ASISA category return dispersion report
As the market comes to grips with a “new normal” for volatility levels it is interesting to note the degree to which these volatility levels have changed over the past year. The following report reviews the dispersion of returns (indexed to 100) of various ASISA fund categories as well as the major asset classes available to South African investors.
The returns are analysed using a box and whisker chart with the length of the whisker measuring the return dispersion for the month measured. A green box means that a particular month experienced a positive return whereas a red box means that a particular month experienced a negative return.
Figure 1: ASISA category return dispersion indexed to 100 (1 April 2019 – 31 March 2020)
Figure 2: Asset class return dispersion indexed to 100 (1 April 2019 – 31 March 2020)
Source: Morningstar Index Proxies: SA Equity: FTSE/JSE All Share Index; Commodities: Bloomberg Commodity Index (ZAR); SA Bonds: JSE All Bond Index; SA Property: FTSE/JSE Property Index; Global Equities: MSCI World Index (ZAR); SA Cash: STeFI Call Deposit
The above figures confirm that, apart from South African Cash no other asset class escaped the recent increase in market volatility. Compared to each asset’s historical return series, March 2020 was particularly volatile.

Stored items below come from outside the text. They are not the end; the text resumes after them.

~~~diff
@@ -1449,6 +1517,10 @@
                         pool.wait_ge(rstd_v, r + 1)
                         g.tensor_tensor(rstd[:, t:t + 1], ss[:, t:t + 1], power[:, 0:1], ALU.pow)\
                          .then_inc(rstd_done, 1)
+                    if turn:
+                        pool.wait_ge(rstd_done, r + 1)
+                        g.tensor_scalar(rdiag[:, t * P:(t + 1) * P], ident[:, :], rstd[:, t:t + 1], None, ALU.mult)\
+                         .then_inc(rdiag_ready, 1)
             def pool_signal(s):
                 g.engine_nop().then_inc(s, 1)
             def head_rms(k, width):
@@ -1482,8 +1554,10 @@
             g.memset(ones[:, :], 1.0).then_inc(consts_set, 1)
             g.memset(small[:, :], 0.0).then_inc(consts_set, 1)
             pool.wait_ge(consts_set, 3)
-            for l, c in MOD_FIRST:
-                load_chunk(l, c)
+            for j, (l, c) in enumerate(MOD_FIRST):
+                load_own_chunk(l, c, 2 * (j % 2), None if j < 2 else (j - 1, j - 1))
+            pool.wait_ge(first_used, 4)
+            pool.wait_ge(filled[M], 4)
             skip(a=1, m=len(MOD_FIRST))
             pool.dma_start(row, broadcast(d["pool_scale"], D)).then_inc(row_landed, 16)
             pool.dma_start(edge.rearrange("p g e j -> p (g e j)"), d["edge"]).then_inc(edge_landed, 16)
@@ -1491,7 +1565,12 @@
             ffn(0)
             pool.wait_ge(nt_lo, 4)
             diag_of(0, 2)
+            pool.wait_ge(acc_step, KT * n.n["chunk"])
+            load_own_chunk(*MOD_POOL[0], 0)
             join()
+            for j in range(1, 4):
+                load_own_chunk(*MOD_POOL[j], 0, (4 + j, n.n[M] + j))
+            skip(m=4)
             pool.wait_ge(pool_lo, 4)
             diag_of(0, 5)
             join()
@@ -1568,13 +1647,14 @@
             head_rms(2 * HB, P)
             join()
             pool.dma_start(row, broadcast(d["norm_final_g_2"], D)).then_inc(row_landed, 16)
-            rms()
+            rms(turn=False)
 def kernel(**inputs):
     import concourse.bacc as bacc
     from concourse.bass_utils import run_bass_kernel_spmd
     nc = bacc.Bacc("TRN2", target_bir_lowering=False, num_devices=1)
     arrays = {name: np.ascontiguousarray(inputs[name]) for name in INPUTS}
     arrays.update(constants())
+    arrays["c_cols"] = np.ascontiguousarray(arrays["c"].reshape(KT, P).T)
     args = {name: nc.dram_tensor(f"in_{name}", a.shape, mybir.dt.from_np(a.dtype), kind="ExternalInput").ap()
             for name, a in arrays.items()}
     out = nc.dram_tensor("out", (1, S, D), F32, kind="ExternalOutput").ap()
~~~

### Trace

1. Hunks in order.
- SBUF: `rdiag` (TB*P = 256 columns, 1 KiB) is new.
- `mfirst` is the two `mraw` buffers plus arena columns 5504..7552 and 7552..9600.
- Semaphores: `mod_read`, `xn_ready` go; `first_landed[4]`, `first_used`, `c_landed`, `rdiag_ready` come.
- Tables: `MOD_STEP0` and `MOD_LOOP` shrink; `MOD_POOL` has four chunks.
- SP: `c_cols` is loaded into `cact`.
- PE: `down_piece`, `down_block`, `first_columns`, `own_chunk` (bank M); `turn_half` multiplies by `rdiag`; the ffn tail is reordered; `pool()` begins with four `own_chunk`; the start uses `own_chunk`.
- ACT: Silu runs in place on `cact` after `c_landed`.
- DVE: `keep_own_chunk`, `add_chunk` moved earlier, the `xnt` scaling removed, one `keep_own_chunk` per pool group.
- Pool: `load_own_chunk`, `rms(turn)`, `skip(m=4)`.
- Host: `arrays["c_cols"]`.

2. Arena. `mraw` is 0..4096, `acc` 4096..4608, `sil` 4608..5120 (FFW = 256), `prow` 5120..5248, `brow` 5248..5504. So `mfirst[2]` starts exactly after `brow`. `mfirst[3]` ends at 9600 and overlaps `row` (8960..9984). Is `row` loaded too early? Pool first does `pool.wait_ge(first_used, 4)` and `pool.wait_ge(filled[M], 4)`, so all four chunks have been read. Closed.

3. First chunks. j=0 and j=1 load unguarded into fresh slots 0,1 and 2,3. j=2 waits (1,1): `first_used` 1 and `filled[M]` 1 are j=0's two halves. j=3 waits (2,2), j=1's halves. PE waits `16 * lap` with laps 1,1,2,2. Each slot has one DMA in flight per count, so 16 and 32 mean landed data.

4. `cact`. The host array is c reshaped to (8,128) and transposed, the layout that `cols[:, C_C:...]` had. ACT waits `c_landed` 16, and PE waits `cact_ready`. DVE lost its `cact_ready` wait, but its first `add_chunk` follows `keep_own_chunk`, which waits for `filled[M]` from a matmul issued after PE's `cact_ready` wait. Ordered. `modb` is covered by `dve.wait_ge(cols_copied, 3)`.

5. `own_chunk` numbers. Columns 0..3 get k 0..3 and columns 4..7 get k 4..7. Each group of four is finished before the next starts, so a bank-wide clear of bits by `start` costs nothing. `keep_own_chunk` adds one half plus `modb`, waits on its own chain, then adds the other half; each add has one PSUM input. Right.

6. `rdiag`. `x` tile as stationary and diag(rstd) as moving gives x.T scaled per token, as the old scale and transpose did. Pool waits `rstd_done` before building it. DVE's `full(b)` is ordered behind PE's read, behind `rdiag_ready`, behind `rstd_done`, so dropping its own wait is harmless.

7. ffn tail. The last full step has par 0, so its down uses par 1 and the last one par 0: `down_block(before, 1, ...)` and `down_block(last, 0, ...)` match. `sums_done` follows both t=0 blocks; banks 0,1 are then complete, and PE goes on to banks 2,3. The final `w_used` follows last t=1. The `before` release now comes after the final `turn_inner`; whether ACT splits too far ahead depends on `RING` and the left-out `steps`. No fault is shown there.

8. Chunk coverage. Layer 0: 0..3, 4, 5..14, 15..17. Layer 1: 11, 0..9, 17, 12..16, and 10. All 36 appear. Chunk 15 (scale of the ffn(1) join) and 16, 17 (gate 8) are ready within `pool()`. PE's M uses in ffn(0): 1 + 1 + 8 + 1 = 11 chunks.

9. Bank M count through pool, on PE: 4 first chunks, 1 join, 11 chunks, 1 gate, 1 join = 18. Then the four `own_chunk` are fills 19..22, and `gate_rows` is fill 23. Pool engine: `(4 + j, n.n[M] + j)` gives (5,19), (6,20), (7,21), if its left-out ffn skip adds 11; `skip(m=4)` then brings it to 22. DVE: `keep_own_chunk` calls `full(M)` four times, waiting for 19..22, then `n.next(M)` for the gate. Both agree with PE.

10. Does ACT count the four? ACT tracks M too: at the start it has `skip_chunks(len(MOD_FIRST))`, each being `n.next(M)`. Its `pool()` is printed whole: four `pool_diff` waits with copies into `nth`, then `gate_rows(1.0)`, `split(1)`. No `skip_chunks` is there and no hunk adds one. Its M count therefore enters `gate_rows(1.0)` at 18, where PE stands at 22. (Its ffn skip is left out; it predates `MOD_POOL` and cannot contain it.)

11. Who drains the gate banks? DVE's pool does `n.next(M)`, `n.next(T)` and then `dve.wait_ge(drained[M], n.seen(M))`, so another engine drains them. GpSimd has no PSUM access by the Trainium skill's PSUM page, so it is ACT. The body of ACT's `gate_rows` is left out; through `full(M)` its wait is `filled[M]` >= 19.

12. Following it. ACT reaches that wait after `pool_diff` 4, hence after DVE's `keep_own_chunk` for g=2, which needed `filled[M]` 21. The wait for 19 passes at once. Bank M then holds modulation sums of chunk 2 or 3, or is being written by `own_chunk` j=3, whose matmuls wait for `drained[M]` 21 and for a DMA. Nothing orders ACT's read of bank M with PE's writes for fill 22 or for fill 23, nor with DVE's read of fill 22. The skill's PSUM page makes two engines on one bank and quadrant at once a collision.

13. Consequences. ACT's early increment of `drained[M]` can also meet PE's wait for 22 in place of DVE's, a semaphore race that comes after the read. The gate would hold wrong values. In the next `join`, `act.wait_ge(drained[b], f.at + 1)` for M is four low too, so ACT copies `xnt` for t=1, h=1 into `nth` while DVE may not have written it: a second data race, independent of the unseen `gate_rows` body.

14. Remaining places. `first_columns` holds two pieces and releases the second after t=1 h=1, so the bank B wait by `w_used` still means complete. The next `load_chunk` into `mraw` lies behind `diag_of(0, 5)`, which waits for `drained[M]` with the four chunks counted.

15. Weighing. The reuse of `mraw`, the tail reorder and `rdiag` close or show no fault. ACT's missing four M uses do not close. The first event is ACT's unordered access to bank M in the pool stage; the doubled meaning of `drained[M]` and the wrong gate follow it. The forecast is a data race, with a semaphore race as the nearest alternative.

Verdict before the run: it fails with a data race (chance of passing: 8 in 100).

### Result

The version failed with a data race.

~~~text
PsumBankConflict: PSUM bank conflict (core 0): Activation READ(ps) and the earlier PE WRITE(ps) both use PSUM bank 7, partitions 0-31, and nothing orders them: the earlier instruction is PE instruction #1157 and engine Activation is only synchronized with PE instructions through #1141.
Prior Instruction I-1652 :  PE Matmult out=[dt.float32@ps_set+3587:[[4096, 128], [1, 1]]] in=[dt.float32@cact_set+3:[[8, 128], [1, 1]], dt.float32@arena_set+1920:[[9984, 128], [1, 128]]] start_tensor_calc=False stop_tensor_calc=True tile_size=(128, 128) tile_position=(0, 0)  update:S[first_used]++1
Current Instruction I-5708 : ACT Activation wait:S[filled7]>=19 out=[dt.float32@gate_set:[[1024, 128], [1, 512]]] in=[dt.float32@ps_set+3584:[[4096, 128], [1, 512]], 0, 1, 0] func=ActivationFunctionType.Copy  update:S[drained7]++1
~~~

Apart from South African – Multi Asset – Income, all other ASISA categories measured ranged between roughly 10 and 25 points. Compared to each individual asset class, excluding South African Cash, all ranged between roughly 10 and 30 points.
South African Property was a noteworthy exception, ranging almost 40 points. A possible reason for this outlier may be the levered nature of the South African listed property sector. High debt levels may have had investors concerned as the economy entered a shutdown.

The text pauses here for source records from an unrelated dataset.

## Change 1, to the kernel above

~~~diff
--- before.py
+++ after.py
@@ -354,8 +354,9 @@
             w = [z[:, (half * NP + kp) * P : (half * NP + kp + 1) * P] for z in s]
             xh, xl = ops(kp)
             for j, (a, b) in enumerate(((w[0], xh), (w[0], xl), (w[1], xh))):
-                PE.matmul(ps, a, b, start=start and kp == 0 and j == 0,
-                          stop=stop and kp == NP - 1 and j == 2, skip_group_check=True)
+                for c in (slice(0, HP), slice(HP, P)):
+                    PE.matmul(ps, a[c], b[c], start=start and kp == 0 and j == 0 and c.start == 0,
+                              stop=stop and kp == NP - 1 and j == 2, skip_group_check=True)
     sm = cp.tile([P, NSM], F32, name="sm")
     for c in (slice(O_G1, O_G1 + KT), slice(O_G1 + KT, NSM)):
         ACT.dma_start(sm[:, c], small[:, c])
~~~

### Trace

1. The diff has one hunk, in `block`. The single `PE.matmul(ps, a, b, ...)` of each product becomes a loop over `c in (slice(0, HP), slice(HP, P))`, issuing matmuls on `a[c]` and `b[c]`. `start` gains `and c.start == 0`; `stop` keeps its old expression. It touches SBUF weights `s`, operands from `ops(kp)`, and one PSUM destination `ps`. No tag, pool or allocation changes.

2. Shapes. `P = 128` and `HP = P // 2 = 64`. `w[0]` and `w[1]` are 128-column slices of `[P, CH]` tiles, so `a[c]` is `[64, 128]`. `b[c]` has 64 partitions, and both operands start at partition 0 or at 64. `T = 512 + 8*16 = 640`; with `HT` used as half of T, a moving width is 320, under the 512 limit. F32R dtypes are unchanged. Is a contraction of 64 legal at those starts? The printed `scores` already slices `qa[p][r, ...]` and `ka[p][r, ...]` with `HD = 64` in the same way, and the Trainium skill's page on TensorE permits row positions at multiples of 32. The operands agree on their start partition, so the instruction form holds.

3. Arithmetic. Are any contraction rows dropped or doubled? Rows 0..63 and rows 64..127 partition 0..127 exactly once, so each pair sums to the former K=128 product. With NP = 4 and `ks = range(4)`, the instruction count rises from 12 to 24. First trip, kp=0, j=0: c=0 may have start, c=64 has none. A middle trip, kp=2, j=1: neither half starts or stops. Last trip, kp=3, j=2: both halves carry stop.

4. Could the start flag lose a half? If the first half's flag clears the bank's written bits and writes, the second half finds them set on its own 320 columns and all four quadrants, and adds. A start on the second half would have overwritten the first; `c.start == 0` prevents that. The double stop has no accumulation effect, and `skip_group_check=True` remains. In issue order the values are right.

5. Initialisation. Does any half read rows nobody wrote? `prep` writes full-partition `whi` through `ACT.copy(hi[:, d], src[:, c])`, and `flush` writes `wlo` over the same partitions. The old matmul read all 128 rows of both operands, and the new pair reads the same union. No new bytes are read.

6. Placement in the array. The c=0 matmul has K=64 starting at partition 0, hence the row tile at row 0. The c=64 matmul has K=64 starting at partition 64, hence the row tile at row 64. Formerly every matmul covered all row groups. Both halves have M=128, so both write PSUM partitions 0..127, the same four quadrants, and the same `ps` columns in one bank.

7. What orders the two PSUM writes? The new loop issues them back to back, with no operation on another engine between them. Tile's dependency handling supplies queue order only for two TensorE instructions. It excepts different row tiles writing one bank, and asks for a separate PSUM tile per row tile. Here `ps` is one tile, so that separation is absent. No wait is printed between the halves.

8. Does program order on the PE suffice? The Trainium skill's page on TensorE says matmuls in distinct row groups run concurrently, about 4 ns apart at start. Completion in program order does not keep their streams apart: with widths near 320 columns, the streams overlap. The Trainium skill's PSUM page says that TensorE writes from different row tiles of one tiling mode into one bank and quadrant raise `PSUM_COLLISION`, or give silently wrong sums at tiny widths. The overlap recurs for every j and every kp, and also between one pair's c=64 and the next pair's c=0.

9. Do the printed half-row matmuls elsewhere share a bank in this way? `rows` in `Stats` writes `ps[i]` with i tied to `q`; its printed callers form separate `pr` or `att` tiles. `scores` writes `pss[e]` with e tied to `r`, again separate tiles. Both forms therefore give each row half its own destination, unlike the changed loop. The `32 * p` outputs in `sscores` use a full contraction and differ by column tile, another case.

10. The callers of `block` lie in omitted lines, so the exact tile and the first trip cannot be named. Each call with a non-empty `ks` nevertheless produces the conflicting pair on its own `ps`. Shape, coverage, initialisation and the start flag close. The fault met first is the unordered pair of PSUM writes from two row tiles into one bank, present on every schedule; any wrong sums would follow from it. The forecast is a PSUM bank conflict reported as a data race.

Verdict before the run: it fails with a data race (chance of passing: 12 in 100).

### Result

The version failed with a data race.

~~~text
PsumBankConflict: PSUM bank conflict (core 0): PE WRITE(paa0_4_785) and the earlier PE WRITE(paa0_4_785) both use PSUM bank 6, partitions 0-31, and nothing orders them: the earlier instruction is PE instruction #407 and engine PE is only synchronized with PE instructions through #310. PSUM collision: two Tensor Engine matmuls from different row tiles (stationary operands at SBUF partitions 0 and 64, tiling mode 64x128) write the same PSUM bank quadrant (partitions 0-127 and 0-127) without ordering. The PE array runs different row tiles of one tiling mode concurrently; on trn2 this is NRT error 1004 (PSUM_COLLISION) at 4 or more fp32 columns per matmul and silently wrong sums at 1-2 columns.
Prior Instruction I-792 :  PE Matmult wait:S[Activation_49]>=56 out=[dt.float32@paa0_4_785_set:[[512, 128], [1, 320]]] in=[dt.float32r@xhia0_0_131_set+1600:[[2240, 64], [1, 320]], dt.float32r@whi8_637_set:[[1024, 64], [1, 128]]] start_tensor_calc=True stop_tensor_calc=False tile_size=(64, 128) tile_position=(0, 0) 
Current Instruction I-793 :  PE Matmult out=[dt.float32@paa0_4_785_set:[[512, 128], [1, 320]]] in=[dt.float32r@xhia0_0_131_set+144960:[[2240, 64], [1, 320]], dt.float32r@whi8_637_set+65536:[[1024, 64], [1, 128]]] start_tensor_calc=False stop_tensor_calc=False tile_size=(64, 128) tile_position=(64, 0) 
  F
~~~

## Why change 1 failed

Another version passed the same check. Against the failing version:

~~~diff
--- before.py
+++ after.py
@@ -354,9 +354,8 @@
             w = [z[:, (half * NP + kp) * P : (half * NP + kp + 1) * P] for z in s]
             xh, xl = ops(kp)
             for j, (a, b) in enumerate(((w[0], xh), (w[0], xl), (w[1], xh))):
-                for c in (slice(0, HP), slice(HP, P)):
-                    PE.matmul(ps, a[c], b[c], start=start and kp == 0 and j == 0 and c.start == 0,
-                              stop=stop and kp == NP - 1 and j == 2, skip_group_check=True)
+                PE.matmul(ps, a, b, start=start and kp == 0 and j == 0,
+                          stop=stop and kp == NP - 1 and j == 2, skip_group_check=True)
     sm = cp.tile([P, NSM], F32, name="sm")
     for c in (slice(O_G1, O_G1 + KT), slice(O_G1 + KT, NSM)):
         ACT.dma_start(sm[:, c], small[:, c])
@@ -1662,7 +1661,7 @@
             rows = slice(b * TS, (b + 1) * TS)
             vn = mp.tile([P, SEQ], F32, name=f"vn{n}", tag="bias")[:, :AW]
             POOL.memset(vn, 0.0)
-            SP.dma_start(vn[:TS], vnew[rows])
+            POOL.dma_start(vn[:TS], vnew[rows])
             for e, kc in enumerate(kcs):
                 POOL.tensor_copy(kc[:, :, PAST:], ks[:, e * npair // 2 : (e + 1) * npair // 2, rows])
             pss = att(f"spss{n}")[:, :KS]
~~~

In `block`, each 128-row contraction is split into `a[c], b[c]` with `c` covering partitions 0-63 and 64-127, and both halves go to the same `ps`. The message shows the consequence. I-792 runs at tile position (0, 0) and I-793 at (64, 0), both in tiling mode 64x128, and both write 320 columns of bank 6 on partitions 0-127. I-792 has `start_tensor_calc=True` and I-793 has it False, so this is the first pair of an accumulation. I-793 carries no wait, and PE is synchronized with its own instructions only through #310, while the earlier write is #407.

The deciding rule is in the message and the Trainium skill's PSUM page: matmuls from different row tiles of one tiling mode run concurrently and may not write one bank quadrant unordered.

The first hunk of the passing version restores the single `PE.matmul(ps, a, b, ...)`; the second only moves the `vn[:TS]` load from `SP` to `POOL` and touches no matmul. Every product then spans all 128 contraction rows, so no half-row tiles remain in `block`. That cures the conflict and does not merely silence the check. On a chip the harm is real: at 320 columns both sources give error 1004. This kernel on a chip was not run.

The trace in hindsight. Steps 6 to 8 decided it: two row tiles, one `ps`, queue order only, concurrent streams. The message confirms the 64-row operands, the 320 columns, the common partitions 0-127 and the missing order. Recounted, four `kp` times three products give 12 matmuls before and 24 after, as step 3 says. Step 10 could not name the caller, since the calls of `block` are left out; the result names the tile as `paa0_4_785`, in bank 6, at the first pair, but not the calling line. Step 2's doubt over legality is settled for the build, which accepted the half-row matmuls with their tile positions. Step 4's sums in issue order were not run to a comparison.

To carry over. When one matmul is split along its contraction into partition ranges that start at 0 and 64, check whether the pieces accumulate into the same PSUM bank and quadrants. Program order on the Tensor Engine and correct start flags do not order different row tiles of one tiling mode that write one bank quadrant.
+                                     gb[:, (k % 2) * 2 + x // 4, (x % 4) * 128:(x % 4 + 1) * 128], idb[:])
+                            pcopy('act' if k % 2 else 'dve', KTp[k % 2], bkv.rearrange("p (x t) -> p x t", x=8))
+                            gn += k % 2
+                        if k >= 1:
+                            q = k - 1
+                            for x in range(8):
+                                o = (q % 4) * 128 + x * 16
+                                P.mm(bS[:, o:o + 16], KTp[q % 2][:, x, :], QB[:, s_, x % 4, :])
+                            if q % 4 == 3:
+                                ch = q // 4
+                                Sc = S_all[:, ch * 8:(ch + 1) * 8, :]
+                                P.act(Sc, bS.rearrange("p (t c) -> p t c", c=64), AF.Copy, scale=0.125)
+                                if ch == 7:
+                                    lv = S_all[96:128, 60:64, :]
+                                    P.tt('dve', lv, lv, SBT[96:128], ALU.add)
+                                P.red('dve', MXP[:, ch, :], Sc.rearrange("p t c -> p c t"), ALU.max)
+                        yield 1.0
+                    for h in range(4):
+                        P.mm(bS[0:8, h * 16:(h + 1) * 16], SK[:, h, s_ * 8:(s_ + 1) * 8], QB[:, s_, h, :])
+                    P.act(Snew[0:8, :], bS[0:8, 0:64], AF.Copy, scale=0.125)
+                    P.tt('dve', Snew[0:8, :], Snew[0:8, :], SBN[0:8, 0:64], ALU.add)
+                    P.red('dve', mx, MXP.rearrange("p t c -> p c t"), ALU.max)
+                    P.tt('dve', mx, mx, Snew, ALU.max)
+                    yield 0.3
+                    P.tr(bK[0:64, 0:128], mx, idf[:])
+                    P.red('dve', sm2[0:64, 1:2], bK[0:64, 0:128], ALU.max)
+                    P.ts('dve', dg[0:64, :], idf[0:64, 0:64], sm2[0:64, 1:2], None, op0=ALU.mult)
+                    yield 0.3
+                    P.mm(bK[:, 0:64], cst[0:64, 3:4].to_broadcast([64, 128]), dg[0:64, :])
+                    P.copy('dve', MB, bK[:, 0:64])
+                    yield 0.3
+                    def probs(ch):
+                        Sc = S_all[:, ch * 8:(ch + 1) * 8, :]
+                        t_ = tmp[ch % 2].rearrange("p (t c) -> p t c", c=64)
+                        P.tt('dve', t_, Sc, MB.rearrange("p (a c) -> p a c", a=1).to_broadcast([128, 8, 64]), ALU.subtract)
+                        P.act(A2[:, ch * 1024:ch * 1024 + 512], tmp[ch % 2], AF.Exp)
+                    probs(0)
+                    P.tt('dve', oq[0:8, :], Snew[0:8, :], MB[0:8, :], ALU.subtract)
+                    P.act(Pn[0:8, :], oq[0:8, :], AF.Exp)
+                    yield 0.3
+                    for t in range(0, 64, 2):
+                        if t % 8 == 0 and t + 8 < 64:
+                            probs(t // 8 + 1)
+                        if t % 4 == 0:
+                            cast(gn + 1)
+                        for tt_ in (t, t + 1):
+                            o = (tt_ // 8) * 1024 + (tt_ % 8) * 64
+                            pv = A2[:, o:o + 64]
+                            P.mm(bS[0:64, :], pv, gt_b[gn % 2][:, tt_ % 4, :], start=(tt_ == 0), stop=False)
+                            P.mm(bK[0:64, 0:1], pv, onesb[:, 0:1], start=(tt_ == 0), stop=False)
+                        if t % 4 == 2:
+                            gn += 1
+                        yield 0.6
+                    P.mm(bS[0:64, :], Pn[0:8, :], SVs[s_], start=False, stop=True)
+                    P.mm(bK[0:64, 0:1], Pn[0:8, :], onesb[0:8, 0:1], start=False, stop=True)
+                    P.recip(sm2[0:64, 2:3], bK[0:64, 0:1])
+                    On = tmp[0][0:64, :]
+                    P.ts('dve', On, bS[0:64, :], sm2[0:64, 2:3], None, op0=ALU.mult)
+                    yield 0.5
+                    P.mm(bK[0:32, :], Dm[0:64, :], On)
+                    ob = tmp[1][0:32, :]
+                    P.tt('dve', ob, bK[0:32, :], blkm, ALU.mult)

Future dispersions will be dependent on two broad factors: restored economic activity and the containment of Covid-19. Unfortunately, the true impact of Covid-19 and its knock-on effects on the global economy will only truly be known after the fact.
Return dispersion and the Global Financial Crisis
Having experienced a noteworthy increase in volatility, it is important to measure the significance thereof by looking back in history. The most recent market crisis that saw a meaningful uptake in volatility was the Global Financial Crisis of 2007-2008.
Figures 3 and 4 compare the largest spread between the highest and lowest point within a given month during the Global Financial Crisis with that experienced during the ongoing Covid-19 pandemic.
Figure 3: ASISA category return dispersion comparison
Figure 4: Asset class return dispersion comparison
From these figures it is clear that the recent volatility is unprecedented. All ASISA Categories measured saw a significant increase in volatility. Apart from commodities and to a lesser extent cash, all major asset classes saw the same uptake in volatility.
More importantly, the South African Bonds category, which historically held up in the event of an increase in equity market volatility, also saw a drastic increase of more than 10 points. This is mainly due to the difference in country-specific risks between 2007-2008 and now. Since the global financial crisis, South Africa’s fiscal position has deteriorated rapidly with debt to GDP more than doubling (2008: 27.8%; 2019: 62.2% (Trading Economics)). The additional risk of Covid-19 and its impact on the South African economy, together with a downgrade in credit rating by Moody’s, led to already cautious investors selling off local government debt.